Some of the more keen-eyed readers of this blog may have noticed that the little potted bio to the right no longer makes mention of ‘the forthcoming All Haste is from the Devil’, my planned second chapbook of poetry. The reason it isn’t mentioned is that it’s no longer forthcoming: it’s dead. And it’s dead because I killed it. Contacted the publishers and told them not to go ahead. There are all kinds of complicated reasons I could go into for why I did what I did, and the motives I had at the time don’t really chime with what I’ve came to think about it since, but in the end it all boils down to this:
I finished putting together All Haste... in 2004. Since then, there’s been a lot of re-editing, a lot of adding new and stronger poems to the collection and getting rid of weaker ones, a lot of checking and re-checking and let’s-try-this-again. And somewhere along the line it became clear to me that, essentially, it had stopped being a collection. It didn’t hold together anymore. Worse still, I no longer found myself quite as impressed with some of the poems that were doing the heavy lifting as I had been at one time. Two poems in particular struck me as, for want of a better term, lies. Egregious, attention-seeking lies: and these were two of the stronger poems in the selection. And as much as I liked many of the other poems therein, I realised that to let the thing be published as it was would be akin to erecting a building, otherwise perfect, which nevertheless contained a dynamic, if unsightly flourish which concealed a major structural defect. It would stand, for a while: but it would never really look right and then, at one point, inevitably, it would all fall to pieces.
So what could I do? Well, there was only one thing for it: I would have to go back and gut the thing, start from scratch, rebuild it in a way I could be happy with. Except...

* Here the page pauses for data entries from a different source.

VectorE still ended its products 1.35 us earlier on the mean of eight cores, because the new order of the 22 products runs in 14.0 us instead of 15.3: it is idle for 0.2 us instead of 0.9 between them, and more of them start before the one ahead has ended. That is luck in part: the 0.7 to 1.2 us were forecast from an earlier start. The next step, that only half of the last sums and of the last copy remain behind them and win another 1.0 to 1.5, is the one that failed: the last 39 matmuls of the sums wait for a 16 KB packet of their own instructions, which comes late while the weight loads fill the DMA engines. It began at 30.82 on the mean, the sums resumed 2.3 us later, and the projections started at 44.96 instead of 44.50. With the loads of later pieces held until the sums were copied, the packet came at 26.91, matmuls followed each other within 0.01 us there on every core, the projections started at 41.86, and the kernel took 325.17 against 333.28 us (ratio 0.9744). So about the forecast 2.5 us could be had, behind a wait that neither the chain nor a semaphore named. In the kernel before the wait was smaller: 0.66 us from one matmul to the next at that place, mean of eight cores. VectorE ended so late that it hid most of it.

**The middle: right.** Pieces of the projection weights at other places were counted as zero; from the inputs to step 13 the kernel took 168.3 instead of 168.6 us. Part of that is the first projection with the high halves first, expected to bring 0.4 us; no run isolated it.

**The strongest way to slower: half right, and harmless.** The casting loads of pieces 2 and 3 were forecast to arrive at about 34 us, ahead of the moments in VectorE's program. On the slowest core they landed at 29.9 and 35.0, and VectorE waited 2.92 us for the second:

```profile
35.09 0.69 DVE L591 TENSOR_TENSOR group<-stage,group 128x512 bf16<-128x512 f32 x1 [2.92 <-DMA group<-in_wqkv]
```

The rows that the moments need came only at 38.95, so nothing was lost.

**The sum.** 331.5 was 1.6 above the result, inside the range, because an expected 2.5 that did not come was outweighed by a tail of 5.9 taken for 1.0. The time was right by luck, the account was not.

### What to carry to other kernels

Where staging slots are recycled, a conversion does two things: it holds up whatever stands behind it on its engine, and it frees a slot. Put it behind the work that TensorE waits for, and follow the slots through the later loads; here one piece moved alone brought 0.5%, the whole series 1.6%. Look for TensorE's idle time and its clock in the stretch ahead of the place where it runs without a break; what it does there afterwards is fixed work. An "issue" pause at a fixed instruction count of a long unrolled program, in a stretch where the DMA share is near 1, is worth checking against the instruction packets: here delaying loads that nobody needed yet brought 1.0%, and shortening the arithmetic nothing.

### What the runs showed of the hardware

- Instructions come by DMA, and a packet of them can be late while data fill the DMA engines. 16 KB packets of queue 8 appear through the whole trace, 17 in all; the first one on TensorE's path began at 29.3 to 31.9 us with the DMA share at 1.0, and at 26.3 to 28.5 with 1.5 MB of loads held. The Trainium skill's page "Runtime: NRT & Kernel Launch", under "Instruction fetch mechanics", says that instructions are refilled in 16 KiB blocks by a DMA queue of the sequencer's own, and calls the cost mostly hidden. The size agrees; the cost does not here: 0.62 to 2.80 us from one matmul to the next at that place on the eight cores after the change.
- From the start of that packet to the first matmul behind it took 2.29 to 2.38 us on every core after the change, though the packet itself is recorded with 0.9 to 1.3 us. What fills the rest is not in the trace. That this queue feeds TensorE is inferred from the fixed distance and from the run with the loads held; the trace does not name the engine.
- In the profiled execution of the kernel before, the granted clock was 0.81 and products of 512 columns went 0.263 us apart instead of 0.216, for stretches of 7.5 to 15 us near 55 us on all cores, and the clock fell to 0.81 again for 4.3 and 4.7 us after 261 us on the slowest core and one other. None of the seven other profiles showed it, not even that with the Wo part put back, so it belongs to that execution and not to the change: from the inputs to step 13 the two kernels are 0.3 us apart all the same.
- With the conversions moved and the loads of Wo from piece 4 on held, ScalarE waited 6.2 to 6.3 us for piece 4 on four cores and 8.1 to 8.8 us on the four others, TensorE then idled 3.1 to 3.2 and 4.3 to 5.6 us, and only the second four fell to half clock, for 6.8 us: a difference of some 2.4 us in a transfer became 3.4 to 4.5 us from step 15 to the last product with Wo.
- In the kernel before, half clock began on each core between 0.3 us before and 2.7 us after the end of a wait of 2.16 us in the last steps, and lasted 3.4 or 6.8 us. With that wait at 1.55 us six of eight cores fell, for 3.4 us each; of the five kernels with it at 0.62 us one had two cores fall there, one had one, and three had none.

Except that, if I did that, it wouldn’t really be All Haste... anymore. It would be, to all intents and purposes, a completely different book. It would still contain more than a few of the poems in the original – but these would be augmented by a new selection of material which would give the book as a whole a different cast, and reflect the older poems in quite a different light. And if that was the case, if it would really be so different, then the only thing to do was start completely from scratch, with the whole thing. Including preparing, editing, and submitting the manuscript.
So that was that. Five years of work would have to be given up, like a valuable chess piece whose sacrifice is the only way to release the King from check. Just as my marriage, just as my expectations of what my future held as a husband have had to be given up...so too would I have to abandon all the assumptions I’d made about my artistic future. Like the Fool in the Tarot deck, I would have to take no more than I could carry, leap smiling into the void, and see what happened. What happens when you lose everything? You start all over again.
At least, that’s how I explain it to myself. But cognitive science tells us that most of the ways in which we explain our behaviour are lies, post-hoc rationalisations for innate, preconscious drives of which we never become aware. Maybe I only think this is the reason why I abandoned All Haste is from the Devil. Maybe the actual reason is much simpler.
Maybe it happened because it had to happen. Because everything had to go back to square one. Because this is the reboot.
Because: this is Year Zero.
Interesting and optimistic outlook at such a radical change at our stage of life (more or less).
ReplyDeleteCause (and I have envisioned my life as a comic book too) as humans our lives press ever onward, whereas our comic heroes remain ageless. Despite change of digs, Bruce Wayne is still 30something 80 years later, whereas we have to change.
With the thirties being a time of consolidation, at least in my opinion to have to "reboot continuity" now, without the ability to retcon, has got to be rough. Good luck my friend.